I am an "event learning" consultant and practitioner and have been since 1974.
When something goes "wrong" -- an injury, explosion, loss of revenue, etc. high hazard industries are required to learn from them.
Almost all events of these sorts can be traced to people who did something "wrong," IN RETROSPECT. That is, I'm NOT talking about intentional harm, or morally or ethically "wrong" here. I AM talking about, in retrospect, "I should not have flown my drone in those high wind conditions because it ended up crashing my drone."
I'm trying to use "retrospection" to get people to realize what they DID, and then get them to acknowledge that whatever they did was "wrong." "I flew my drone in high wind conditions, and in retrospect I acknowledge this was wrong."
There are parts of our behavior that are"wrong" in the sense that they will either harm us or other people -- even though we are not aware of them at the time.

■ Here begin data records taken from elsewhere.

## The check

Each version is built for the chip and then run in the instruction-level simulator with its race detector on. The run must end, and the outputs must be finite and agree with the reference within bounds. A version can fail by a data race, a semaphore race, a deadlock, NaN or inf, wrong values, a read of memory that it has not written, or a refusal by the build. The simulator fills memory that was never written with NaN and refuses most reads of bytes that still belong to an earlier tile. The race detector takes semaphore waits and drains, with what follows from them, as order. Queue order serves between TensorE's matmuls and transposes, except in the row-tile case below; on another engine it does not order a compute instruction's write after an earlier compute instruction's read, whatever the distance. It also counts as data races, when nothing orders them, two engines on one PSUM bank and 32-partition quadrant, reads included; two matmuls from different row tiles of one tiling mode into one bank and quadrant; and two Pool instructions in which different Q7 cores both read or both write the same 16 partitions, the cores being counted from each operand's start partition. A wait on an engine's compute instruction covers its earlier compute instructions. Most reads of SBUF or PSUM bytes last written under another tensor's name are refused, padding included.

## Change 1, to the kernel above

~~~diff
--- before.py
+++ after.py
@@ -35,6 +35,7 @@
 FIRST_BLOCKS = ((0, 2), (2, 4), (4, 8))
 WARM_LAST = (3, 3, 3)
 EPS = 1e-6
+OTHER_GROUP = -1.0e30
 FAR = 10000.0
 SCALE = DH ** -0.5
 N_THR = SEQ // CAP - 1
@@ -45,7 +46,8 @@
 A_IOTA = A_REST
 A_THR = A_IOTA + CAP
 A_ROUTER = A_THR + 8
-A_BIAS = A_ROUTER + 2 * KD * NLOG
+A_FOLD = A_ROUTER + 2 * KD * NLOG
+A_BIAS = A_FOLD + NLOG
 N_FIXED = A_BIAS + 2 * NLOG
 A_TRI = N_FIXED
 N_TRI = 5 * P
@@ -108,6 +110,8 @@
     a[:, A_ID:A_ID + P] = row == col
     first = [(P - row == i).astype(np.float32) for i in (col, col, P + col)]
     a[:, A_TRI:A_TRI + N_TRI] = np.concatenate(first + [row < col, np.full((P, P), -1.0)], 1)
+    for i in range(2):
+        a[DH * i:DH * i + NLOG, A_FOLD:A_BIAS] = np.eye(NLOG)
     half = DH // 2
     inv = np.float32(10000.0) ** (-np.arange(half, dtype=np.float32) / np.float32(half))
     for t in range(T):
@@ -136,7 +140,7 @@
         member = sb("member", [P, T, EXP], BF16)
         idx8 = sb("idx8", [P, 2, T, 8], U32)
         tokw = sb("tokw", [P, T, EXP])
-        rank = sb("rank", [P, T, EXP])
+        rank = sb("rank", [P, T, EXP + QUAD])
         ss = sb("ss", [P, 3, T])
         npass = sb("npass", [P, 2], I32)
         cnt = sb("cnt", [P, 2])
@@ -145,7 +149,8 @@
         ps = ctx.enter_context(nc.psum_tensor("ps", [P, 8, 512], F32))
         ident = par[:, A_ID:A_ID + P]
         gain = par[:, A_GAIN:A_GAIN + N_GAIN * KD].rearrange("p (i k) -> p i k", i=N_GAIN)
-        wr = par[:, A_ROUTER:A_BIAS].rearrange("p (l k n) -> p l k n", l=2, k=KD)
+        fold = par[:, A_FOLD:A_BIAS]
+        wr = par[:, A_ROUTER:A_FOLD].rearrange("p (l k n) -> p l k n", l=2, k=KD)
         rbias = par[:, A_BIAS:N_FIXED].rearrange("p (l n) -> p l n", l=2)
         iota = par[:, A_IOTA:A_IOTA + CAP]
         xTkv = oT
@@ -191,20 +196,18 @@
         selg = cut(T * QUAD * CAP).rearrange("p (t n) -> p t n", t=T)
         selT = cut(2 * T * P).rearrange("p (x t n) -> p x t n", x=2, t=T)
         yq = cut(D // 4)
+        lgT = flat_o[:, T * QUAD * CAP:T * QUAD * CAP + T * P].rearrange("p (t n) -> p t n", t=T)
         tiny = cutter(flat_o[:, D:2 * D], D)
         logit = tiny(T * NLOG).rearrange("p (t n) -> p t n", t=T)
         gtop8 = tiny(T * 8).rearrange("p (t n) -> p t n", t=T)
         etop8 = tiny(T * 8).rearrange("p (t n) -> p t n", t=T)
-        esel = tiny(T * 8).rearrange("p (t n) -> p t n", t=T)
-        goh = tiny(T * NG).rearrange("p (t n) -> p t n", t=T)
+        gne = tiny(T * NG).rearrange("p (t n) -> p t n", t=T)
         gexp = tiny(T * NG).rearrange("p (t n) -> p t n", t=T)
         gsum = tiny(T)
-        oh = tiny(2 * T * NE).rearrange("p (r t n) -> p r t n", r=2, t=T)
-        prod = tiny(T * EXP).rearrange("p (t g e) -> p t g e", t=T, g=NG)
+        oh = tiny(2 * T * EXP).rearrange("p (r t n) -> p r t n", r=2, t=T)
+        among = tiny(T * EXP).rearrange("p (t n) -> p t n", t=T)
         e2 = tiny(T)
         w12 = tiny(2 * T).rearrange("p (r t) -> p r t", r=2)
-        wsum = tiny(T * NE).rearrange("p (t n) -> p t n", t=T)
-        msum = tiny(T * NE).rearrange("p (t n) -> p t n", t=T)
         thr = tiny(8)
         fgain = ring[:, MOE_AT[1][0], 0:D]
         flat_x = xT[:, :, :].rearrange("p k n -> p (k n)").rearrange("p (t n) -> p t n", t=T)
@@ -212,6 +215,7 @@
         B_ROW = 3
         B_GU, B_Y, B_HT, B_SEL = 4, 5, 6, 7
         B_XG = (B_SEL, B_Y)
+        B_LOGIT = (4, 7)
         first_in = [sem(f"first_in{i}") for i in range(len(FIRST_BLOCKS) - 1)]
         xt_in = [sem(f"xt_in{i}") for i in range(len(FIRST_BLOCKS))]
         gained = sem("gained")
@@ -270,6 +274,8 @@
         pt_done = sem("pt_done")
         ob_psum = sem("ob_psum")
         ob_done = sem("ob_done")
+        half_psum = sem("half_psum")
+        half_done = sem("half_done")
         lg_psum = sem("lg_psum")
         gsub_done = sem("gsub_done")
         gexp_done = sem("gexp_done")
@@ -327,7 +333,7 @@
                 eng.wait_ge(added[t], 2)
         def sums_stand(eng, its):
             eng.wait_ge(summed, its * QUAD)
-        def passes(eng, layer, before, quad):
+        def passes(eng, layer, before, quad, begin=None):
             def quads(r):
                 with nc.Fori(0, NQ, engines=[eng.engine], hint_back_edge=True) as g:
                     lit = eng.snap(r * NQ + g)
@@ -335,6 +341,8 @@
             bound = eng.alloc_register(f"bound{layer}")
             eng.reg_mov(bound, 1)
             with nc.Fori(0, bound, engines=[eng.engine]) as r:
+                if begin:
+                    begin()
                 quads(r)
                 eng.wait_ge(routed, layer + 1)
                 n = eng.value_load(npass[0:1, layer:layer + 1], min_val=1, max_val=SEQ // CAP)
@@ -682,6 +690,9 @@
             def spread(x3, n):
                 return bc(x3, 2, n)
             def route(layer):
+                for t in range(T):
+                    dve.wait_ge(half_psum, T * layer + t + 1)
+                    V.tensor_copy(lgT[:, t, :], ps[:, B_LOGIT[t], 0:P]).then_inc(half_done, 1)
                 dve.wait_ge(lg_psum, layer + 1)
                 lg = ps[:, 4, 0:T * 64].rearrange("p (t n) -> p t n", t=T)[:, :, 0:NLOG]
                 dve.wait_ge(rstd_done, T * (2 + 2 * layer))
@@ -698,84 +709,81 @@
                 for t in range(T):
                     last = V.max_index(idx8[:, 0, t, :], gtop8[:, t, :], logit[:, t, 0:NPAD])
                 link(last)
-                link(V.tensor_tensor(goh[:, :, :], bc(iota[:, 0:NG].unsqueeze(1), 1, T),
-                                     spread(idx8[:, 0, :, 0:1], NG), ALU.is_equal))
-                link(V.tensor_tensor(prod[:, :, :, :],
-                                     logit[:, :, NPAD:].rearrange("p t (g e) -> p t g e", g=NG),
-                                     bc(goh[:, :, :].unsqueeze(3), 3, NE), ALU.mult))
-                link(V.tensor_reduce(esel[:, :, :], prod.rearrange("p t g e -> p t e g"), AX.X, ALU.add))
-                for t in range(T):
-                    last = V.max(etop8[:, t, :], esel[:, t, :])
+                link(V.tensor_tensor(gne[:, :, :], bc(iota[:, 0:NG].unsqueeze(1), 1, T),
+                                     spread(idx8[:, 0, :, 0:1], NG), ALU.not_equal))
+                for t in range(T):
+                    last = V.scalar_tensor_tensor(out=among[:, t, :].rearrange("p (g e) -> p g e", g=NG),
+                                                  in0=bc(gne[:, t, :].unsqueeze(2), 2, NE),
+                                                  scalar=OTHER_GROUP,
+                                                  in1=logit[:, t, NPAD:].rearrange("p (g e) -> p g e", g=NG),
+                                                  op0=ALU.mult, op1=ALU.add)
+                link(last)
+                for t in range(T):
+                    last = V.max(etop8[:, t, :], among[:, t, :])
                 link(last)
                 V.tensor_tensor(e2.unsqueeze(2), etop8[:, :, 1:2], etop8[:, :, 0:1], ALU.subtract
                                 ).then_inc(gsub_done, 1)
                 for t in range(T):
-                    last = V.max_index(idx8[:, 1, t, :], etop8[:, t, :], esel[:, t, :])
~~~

But in using the word "wrong," I am getting a lot of push-back these days from people thinking "it's a finger pointing exercise." Far from that, we're asking individual people to look at themselves as part of an incident and SELF-ADMIT what they did that contributed to an incident.
I need to know the kinds of things I do that are "wrong," so that I can change those kinds of things.
So again, can anyone thing of a better word to use instead of:
Who did what WRONG? A word that does not imply morally or ethically "bad?"